Peut-être que cet argu­ment me touche parce que j’ai, jus­qu’en 92, vécu dans une famille qui vivait sur un Smic et du tra­vail tem­po­raire ou sai­son­nier. J’ai vu mon père bos­ser dix heures par jour, sept jours sur sept, avec au mieux une semaine de vacances çà et là en pro­fi­tant de réunions de trou­peaux lors des trans­hu­mances, pour gagner 4000 F par mois — oui, j’ai bien écrit francs, pas euros.

Et pour­tant, mes parents ne sont pas sans doute pas plus stu­pides que le type qui a sor­ti ça, et sta­tis­ti­que­ment ils ont dû lire beau­coup plus de livres que lui.

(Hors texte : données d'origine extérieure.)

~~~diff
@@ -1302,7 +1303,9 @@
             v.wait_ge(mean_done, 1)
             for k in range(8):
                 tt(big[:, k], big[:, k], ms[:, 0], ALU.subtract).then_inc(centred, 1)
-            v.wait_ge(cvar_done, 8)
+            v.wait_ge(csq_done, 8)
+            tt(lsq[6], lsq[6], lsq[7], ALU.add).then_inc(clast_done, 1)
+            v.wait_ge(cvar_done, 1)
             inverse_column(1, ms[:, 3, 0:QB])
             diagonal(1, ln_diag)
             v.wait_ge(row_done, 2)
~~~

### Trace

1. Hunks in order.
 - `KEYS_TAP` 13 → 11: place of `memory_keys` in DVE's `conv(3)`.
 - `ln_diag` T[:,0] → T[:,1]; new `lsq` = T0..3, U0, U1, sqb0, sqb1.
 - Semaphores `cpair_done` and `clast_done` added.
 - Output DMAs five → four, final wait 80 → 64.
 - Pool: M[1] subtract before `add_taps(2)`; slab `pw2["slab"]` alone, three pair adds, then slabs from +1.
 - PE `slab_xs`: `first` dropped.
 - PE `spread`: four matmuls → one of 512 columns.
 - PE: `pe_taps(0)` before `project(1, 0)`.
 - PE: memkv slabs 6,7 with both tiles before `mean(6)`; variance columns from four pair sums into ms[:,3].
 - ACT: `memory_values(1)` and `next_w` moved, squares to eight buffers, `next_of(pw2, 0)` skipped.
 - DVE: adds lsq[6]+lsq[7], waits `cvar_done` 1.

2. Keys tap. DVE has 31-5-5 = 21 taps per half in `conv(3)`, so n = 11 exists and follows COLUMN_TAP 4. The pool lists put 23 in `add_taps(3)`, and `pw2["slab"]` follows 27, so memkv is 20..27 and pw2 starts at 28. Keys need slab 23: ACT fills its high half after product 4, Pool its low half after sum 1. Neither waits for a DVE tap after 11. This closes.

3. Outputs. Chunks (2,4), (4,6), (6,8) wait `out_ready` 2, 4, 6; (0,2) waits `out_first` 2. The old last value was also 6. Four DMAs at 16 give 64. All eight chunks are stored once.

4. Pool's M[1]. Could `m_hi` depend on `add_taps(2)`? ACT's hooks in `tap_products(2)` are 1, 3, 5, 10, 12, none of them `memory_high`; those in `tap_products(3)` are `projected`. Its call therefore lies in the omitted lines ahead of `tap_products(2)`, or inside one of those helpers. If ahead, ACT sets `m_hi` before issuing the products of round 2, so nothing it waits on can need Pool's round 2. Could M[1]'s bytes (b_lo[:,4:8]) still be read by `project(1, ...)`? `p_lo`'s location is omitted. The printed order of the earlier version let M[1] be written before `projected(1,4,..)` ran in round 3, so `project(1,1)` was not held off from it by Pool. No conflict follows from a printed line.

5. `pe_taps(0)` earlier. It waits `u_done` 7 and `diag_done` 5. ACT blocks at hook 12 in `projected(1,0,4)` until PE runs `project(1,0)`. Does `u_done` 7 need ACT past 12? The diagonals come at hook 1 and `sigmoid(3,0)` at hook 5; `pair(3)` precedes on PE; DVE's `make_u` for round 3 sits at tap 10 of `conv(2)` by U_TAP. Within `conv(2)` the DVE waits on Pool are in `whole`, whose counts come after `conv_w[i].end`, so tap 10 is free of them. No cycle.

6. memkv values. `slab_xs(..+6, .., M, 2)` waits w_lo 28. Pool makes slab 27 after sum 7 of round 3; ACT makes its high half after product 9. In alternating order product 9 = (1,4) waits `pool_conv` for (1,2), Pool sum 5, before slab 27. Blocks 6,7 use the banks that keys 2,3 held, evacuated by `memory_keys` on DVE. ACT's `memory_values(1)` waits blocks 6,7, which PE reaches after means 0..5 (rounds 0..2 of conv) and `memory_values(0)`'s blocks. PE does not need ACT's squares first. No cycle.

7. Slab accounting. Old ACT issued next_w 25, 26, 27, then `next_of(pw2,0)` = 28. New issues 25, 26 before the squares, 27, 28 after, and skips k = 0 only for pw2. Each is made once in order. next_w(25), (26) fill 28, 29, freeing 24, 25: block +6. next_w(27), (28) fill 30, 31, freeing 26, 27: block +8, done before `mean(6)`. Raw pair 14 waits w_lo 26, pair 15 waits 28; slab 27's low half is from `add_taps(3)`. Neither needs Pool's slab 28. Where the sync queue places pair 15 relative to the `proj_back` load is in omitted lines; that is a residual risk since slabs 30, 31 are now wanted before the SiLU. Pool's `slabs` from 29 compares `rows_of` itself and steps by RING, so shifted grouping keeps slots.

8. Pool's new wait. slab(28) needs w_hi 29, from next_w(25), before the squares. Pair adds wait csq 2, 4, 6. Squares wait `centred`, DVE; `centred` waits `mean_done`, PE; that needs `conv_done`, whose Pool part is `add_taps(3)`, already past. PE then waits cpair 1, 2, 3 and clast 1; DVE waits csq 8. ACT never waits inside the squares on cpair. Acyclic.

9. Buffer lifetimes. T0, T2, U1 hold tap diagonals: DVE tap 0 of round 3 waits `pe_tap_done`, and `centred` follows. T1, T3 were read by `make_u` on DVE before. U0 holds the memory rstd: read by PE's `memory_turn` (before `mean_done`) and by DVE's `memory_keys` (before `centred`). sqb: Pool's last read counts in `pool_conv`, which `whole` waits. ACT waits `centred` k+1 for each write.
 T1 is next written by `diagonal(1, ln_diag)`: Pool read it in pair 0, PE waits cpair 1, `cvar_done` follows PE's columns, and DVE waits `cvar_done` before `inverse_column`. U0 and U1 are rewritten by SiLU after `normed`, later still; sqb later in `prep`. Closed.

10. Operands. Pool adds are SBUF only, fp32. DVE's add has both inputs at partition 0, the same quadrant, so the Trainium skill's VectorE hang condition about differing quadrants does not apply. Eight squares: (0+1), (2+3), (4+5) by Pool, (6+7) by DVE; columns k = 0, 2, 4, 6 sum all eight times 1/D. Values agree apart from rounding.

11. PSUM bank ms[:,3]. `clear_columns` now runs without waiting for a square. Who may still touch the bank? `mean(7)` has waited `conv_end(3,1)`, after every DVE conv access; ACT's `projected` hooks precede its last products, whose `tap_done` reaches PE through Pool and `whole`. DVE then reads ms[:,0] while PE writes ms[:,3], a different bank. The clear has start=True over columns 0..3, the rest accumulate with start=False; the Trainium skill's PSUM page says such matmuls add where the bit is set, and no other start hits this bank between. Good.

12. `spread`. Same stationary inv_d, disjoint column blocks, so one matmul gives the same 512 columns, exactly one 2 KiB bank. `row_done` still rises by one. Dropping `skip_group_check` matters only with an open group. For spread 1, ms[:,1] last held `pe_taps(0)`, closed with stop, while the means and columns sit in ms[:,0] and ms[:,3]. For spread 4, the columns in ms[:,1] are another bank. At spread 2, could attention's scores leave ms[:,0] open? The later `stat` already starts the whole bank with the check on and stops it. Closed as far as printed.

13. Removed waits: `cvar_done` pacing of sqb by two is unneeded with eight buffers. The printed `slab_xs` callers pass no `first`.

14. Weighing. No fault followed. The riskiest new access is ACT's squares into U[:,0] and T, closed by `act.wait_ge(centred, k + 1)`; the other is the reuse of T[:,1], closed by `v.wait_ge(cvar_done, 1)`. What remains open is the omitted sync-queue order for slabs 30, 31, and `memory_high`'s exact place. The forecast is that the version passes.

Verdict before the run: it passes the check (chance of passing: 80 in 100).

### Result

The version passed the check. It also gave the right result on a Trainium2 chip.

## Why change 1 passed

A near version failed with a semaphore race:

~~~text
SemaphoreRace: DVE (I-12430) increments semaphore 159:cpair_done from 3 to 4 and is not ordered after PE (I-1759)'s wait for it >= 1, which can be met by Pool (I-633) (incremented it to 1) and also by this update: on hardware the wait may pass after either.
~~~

J’i­gnore le par­cours de ce mec, que je ne connais pas plus que ça, donc je ne puis pas affir­mer qu’il est né avec une cuiller d’argent dans la bouche et n’a jamais eu la joie dou­teuse de faire un bou­lot de merde payé au lance-pierres parce que c’est tout ce qu’il avait trou­vé pour rem­plir son cad­die. Ça serait évi­dem­ment le cli­ché ultime et l’i­mage est ten­tante, mais je n’ai tout sim­ple­ment rien qui me per­mette de l’affirmer.

Ce qui est sûr en revanche, c’est que pour sor­tir aus­si spon­ta­né­ment un argu­ment aus­si cré­tin, il faut soit igno­rer beau­coup de choses de la vraie vie des vraies gens, soit avoir une mémoire très, très courte. Dans les deux cas, c’est fort dom­mage — ne serait-ce que parce que je me sens insul­té per­son­nel­le­ment alors que je n’ai été que témoin de l’altercation.